§ WHAT IS EXPECTED
The entries are to be duplicated exactly, with nothing left out.

§ RECORDS FOR PROCESSING
BEGIN

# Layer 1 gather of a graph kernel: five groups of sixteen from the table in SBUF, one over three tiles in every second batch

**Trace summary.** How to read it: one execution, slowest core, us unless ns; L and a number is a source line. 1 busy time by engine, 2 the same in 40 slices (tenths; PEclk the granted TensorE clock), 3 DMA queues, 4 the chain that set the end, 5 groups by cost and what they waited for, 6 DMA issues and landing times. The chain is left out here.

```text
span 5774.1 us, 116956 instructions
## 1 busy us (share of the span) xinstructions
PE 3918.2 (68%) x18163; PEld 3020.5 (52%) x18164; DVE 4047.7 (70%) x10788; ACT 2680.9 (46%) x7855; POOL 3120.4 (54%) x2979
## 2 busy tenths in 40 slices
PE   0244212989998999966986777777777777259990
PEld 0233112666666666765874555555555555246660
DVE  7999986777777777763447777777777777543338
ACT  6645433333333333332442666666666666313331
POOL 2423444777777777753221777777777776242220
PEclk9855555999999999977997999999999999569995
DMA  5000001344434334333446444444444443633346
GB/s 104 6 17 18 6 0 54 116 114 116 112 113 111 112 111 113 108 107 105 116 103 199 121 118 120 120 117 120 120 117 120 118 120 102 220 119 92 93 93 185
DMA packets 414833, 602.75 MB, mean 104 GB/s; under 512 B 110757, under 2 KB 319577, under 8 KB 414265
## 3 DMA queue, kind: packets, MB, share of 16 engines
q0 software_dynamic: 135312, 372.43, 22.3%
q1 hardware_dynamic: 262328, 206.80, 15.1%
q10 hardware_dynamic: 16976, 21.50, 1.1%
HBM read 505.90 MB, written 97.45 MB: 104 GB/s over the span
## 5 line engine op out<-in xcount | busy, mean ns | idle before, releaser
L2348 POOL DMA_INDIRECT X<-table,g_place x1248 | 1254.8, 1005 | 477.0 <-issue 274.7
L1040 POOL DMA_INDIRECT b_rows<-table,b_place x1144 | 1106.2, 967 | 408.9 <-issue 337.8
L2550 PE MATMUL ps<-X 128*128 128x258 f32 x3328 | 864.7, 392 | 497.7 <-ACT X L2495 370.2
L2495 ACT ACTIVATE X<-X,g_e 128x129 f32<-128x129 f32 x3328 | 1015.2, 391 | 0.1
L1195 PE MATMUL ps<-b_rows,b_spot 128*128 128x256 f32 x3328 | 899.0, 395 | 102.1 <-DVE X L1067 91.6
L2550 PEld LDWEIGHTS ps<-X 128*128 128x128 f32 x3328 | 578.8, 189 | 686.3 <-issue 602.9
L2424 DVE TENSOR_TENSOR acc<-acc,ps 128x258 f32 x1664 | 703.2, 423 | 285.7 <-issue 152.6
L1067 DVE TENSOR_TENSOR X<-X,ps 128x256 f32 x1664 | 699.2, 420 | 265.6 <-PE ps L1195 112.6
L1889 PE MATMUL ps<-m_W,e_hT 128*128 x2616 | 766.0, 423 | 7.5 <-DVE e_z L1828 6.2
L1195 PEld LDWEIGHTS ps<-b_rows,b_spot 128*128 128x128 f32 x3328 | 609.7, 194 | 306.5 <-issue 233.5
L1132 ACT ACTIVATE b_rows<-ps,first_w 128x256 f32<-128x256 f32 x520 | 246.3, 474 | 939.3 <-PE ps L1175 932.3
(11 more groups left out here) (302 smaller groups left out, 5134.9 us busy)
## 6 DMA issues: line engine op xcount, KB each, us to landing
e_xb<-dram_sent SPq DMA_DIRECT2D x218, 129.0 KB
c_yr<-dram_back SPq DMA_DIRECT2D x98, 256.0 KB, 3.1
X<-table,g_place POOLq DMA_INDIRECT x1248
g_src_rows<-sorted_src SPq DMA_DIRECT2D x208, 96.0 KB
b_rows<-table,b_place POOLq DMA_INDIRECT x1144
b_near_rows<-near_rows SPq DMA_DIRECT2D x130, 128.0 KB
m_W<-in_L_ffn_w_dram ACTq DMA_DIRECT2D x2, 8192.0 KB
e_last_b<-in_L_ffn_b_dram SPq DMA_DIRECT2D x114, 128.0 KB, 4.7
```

END

§ RESPONSE
# Layer 1 gather of a graph kernel: five groups of sixteen from the table in SBUF, one over three tiles in every second batch

**Trace summary.** How to read it: one execution, slowest core, us unless ns; L and a number is a source line. 1 busy time by engine, 2 the same in 40 slices (tenths; PEclk the granted TensorE clock), 3 DMA queues, 4 the chain that set the end, 5 groups by cost and what they waited for, 6 DMA issues and landing times. The chain is left out here.

```text
span 5774.1 us, 116956 instructions
## 1 busy us (share of the span) xinstructions
PE 3918.2 (68%) x18163; PEld 3020.5 (52%) x18164; DVE 4047.7 (70%) x10788; ACT 2680.9 (46%) x7855; POOL 3120.4 (54%) x2979
## 2 busy tenths in 40 slices
PE   0244212989998999966986777777777777259990
PEld 0233112666666666765874555555555555246660
DVE  7999986777777777763447777777777777543338
ACT  6645433333333333332442666666666666313331
POOL 2423444777777777753221777777777776242220
PEclk9855555999999999977997999999999999569995
DMA  5000001344434334333446444444444443633346
GB/s 104 6 17 18 6 0 54 116 114 116 112 113 111 112 111 113 108 107 105 116 103 199 121 118 120 120 117 120 120 117 120 118 120 102 220 119 92 93 93 185
DMA packets 414833, 602.75 MB, mean 104 GB/s; under 512 B 110757, under 2 KB 319577, under 8 KB 414265
## 3 DMA queue, kind: packets, MB, share of 16 engines
q0 software_dynamic: 135312, 372.43, 22.3%
q1 hardware_dynamic: 262328, 206.80, 15.1%
q10 hardware_dynamic: 16976, 21.50, 1.1%
HBM read 505.90 MB, written 97.45 MB: 104 GB/s over the span
## 5 line engine op out<-in xcount | busy, mean ns | idle before, releaser
L2348 POOL DMA_INDIRECT X<-table,g_place x1248 | 1254.8, 1005 | 477.0 <-issue 274.7
L1040 POOL DMA_INDIRECT b_rows<-table,b_place x1144 | 1106.2, 967 | 408.9 <-issue 337.8
L2550 PE MATMUL ps<-X 128*128 128x258 f32 x3328 | 864.7, 392 | 497.7 <-ACT X L2495 370.2
L2495 ACT ACTIVATE X<-X,g_e 128x129 f32<-128x129 f32 x3328 | 1015.2, 391 | 0.1
L1195 PE MATMUL ps<-b_rows,b_spot 128*128 128x256 f32 x3328 | 899.0, 395 | 102.1 <-DVE X L1067 91.6
L2550 PEld LDWEIGHTS ps<-X 128*128 128x128 f32 x3328 | 578.8, 189 | 686.3 <-issue 602.9
L2424 DVE TENSOR_TENSOR acc<-acc,ps 128x258 f32 x1664 | 703.2, 423 | 285.7 <-issue 152.6
L1067 DVE TENSOR_TENSOR X<-X,ps 128x256 f32 x1664 | 699.2, 420 | 265.6 <-PE ps L1195 112.6
L1889 PE MATMUL ps<-m_W,e_hT 128*128 x2616 | 766.0, 423 | 7.5 <-DVE e_z L1828 6.2
L1195 PEld LDWEIGHTS ps<-b_rows,b_spot 128*128 128x128 f32 x3328 | 609.7, 194 | 306.5 <-issue 233.5
L1132 ACT ACTIVATE b_rows<-ps,first_w 128x256 f32<-128x256 f32 x520 | 246.3, 474 | 939.3 <-PE ps L1175 932.3
(11 more groups left out here) (302 smaller groups left out, 5134.9 us busy)
## 6 DMA issues: line engine op xcount, KB each, us to landing
e_xb<-dram_sent SPq DMA_DIRECT2D x218, 129.0 KB
c_yr<-dram_back SPq DMA_DIRECT2D x98, 256.0 KB, 3.1
X<-table,g_place POOLq DMA_INDIRECT x1248
g_src_rows<-sorted_src SPq DMA_DIRECT2D x208, 96.0 KB
b_rows<-table,b_place POOLq DMA_INDIRECT x1144
b_near_rows<-near_rows SPq DMA_DIRECT2D x130, 128.0 KB
m_W<-in_L_ffn_w_dram ACTq DMA_DIRECT2D x2, 8192.0 KB
e_last_b<-in_L_ffn_b_dram SPq DMA_DIRECT2D x114, 128.0 KB, 4.7
```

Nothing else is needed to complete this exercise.